The Mental Health Benefits of Running

The Mental Health Benefits of Running

We all know that running is great for our physical health, but it also has some brilliant mental health benefits too. A study published by the Institute of Psychiatry, Psychology and Neuroscience at King’s College in 2018 looked at 260,000 people from around the world. The study found that the most active participants were around 15% less likely to develop depression than the least active. Moreover, when people carried out 150 minutes of moderate to vigorous activity a week, the risk of depression was reduced in the future by around 30%.
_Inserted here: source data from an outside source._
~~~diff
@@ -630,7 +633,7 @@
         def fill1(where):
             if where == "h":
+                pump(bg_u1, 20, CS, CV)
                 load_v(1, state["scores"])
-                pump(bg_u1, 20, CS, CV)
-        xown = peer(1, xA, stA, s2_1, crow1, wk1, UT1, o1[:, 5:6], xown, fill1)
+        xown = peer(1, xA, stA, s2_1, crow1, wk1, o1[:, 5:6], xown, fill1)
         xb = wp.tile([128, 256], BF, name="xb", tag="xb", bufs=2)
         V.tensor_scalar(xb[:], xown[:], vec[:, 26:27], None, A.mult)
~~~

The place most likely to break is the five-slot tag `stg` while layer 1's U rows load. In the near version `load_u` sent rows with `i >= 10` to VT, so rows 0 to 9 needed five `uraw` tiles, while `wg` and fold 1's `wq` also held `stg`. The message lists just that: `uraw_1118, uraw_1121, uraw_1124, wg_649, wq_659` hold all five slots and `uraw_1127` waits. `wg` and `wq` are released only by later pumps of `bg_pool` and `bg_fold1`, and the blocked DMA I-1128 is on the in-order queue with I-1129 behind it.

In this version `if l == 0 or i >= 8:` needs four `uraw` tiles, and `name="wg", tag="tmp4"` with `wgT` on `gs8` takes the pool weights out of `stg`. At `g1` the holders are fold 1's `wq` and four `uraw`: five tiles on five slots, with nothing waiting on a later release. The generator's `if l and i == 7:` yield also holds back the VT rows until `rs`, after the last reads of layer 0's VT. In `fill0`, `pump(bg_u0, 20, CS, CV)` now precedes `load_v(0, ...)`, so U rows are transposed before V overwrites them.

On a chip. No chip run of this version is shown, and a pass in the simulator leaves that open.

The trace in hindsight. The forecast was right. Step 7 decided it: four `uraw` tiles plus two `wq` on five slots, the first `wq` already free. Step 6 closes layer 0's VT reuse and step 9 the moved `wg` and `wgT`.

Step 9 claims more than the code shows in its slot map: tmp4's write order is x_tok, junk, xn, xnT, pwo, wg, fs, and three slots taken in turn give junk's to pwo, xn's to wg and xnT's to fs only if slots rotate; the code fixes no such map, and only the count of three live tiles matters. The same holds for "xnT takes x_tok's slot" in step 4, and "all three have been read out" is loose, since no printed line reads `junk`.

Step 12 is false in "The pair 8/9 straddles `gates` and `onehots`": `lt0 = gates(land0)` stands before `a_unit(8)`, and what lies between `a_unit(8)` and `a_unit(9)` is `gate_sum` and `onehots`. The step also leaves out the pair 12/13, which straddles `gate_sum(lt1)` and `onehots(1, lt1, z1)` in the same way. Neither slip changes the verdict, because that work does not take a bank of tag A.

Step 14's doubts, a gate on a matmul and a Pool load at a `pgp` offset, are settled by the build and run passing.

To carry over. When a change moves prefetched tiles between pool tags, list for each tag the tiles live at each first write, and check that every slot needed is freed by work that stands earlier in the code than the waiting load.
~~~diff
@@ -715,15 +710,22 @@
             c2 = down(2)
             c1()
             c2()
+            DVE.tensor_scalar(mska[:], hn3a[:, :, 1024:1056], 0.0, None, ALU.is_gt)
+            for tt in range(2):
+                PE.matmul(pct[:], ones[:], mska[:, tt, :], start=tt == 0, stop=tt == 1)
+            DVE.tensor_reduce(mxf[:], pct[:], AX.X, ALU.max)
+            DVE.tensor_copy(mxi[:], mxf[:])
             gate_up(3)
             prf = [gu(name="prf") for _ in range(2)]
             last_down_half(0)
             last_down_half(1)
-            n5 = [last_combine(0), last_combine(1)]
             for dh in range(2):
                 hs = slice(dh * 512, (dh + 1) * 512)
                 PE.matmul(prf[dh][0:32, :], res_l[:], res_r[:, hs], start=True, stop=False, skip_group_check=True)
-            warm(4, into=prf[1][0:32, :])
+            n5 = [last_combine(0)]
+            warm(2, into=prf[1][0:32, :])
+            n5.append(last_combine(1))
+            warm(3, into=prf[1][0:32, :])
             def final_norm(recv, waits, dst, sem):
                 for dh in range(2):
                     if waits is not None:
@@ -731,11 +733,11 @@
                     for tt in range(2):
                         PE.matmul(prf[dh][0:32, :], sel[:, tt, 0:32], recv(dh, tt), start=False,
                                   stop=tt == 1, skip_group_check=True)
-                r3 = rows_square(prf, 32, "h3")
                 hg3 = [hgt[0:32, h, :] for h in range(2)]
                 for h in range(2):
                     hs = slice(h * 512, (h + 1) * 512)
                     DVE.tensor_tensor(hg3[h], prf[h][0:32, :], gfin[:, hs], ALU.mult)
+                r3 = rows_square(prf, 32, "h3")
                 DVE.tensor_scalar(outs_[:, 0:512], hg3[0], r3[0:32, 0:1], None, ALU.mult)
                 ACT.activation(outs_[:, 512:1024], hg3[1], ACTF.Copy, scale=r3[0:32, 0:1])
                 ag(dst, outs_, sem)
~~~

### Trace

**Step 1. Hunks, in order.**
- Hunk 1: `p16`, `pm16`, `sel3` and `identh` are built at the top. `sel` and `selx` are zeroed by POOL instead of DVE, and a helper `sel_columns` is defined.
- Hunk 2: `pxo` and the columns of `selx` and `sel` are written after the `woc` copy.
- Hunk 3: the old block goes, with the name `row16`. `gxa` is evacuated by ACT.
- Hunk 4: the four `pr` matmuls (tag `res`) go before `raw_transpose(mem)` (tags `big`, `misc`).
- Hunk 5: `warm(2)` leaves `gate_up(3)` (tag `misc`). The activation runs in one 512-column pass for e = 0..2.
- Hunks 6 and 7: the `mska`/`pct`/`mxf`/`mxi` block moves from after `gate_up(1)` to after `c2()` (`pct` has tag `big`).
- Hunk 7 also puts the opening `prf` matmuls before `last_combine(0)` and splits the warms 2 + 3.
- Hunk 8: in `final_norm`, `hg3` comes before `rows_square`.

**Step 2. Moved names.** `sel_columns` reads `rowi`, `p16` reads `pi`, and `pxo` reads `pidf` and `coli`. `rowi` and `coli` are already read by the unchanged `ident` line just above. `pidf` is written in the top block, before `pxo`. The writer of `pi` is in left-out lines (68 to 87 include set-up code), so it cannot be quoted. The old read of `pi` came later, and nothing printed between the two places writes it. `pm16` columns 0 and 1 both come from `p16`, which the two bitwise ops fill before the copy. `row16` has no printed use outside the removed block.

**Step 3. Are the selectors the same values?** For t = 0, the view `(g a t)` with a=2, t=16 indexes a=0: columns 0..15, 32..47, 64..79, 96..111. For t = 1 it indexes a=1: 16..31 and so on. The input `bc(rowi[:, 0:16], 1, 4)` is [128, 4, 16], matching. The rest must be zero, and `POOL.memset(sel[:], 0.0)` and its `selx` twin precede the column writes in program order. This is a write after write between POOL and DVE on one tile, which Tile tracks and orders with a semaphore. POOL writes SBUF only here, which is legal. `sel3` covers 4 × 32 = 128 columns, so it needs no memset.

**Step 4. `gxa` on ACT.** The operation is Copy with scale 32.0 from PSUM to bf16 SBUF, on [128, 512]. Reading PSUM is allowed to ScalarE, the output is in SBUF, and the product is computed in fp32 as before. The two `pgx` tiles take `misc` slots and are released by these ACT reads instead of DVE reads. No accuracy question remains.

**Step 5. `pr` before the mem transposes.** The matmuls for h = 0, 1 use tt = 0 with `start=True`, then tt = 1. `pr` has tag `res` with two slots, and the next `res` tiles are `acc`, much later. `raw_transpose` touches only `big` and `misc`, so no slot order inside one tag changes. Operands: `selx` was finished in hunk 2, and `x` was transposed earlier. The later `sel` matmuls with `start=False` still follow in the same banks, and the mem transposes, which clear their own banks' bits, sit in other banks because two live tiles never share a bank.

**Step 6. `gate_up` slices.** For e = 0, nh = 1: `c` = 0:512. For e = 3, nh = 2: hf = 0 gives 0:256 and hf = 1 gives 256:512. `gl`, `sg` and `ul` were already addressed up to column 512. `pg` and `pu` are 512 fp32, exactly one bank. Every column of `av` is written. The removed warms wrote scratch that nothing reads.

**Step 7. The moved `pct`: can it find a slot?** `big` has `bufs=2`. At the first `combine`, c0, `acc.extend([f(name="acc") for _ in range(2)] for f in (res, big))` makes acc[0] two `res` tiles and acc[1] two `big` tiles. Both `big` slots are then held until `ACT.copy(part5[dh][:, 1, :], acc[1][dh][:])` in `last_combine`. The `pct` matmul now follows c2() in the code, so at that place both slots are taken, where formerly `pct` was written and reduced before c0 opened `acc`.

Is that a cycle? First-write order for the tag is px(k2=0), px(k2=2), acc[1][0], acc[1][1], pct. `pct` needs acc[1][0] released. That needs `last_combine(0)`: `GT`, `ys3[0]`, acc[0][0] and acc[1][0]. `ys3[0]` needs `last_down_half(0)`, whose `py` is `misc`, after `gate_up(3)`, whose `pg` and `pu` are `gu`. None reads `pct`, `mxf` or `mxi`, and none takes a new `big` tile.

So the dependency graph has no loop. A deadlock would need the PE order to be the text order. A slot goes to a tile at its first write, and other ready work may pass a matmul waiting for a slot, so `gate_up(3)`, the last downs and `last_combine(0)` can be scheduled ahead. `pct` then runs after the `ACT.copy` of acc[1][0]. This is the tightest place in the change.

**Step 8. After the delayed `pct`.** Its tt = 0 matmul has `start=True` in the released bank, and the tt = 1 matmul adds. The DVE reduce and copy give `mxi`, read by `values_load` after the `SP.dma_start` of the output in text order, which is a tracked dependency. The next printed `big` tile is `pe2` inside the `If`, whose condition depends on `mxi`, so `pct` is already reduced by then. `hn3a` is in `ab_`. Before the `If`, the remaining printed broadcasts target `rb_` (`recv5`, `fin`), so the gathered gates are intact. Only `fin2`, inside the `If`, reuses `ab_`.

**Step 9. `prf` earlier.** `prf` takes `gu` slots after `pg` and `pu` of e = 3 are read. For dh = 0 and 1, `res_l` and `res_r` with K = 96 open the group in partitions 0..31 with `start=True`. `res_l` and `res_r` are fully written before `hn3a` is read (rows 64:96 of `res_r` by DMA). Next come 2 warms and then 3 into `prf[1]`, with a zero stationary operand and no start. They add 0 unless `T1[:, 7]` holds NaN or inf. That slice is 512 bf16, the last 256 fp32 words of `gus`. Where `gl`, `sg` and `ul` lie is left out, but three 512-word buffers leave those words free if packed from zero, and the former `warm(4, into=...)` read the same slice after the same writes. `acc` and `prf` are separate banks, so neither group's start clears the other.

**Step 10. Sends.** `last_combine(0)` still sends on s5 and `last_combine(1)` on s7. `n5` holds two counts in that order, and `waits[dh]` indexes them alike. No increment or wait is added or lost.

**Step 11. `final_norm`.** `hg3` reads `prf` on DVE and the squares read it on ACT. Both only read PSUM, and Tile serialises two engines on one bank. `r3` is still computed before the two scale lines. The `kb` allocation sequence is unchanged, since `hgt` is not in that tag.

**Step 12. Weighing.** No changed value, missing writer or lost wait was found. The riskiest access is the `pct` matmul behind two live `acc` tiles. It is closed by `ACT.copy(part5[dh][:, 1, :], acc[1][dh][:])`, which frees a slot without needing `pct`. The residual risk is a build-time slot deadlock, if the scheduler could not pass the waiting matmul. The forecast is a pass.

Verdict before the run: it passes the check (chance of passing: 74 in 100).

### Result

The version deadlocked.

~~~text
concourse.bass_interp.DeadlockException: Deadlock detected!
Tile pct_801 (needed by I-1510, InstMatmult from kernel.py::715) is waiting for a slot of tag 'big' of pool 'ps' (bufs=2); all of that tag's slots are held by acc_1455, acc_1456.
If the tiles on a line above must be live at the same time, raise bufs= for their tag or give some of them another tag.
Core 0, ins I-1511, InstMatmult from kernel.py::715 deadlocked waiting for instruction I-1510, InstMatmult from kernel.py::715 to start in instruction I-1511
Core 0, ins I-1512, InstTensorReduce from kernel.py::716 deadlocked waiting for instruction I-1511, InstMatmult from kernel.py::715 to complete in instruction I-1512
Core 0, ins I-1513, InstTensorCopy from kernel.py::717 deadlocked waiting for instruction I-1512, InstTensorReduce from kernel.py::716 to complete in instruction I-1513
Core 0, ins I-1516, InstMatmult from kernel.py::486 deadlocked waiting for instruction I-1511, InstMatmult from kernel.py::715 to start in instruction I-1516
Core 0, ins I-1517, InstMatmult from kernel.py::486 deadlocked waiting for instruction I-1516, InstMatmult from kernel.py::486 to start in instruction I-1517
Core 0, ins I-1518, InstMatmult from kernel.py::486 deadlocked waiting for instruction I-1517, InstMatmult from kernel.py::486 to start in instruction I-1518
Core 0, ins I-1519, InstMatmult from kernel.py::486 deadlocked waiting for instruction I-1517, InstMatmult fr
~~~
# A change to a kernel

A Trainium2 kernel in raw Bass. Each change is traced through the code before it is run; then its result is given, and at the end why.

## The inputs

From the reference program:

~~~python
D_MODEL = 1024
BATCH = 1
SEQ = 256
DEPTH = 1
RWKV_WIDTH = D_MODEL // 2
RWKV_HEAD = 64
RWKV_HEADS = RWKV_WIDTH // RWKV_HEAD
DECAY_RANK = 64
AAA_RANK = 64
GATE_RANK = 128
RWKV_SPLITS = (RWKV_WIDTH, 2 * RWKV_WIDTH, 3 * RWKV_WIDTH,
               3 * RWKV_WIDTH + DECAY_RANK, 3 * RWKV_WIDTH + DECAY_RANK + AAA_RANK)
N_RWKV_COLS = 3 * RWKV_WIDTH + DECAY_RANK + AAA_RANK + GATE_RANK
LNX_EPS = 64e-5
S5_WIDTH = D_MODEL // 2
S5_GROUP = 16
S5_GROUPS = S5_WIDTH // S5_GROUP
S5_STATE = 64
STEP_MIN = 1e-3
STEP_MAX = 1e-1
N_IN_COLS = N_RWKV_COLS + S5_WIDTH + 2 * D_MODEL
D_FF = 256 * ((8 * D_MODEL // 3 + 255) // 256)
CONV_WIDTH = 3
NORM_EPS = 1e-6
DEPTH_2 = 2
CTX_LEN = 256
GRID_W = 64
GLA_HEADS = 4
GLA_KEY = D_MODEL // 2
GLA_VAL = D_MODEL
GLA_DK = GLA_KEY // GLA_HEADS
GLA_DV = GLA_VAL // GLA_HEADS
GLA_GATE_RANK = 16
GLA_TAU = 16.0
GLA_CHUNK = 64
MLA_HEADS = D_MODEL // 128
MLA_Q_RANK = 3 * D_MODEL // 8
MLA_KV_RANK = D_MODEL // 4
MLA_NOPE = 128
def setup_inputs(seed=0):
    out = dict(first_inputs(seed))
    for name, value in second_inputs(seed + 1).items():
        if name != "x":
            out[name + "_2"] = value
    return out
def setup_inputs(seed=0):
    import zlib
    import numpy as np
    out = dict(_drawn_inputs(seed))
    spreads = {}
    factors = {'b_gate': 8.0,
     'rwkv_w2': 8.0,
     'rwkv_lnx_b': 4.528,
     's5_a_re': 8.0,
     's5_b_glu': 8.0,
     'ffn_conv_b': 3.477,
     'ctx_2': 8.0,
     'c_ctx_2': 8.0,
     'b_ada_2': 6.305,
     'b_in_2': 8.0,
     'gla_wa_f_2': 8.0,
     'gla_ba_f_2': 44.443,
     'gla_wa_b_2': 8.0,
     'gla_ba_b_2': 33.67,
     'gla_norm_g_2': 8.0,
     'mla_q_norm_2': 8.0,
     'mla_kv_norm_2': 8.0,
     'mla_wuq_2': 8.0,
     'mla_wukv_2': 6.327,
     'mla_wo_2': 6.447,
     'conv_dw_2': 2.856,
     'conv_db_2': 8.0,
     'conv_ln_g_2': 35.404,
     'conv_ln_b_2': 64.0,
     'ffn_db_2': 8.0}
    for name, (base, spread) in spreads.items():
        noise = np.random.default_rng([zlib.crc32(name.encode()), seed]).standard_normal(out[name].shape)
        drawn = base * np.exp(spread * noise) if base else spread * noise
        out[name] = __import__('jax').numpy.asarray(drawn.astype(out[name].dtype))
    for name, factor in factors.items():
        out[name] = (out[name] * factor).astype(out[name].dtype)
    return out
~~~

Let’s take a look at some more of the benefits.

Mood Boosting

Running has mood boosting effects. When you run your brain pumps out feel-good chemicals, which act as a natural pain reliever, helping you to exercise for longer periods of time. These feel-good chemicals are endorphins and endocannabinoids. A type of endocannabinoid called anandamide is found at high levels in the blood of people who have recently completed a run, and research suggests that anandamide may trigger runner’s high, releasing short term positive effects such as reducing anxiety, a feeling of euphoria and calming feelings.

Improved Sleep

Moderate aerobic exercise increases the amount of slow wave sleep you get. Slow wave sleep is deep sleep, where the brain and body have a chance to rejuvenate.

Reduced Stress

Running can help you cope with the stresses of day-to-day life, as it slows the release of stress hormones like cortisol, helping to avoid spikes in anxiety.

Improved Memory

Regular aerobic exercise increases the size of your hippocampus, the area of the brain responsible for memory and learning. Prolonged stress can weaken the synapses between neurons, which has a negative impact on your processing power, however running keeps these connections firing. It has been found that runners brains have better-connected neural pathways than those of sedentary people.

Cognitive Flexibility

A study comparing participants who carried out interval training running against those who led a physically active lifestyle, found that the runners showed the greatest increase in cognitive flexibility. This means the ability to switch between mental tasks quickly and efficiently.

So, if you’re in need of a pick me up, try going for a run. You won’t regret it.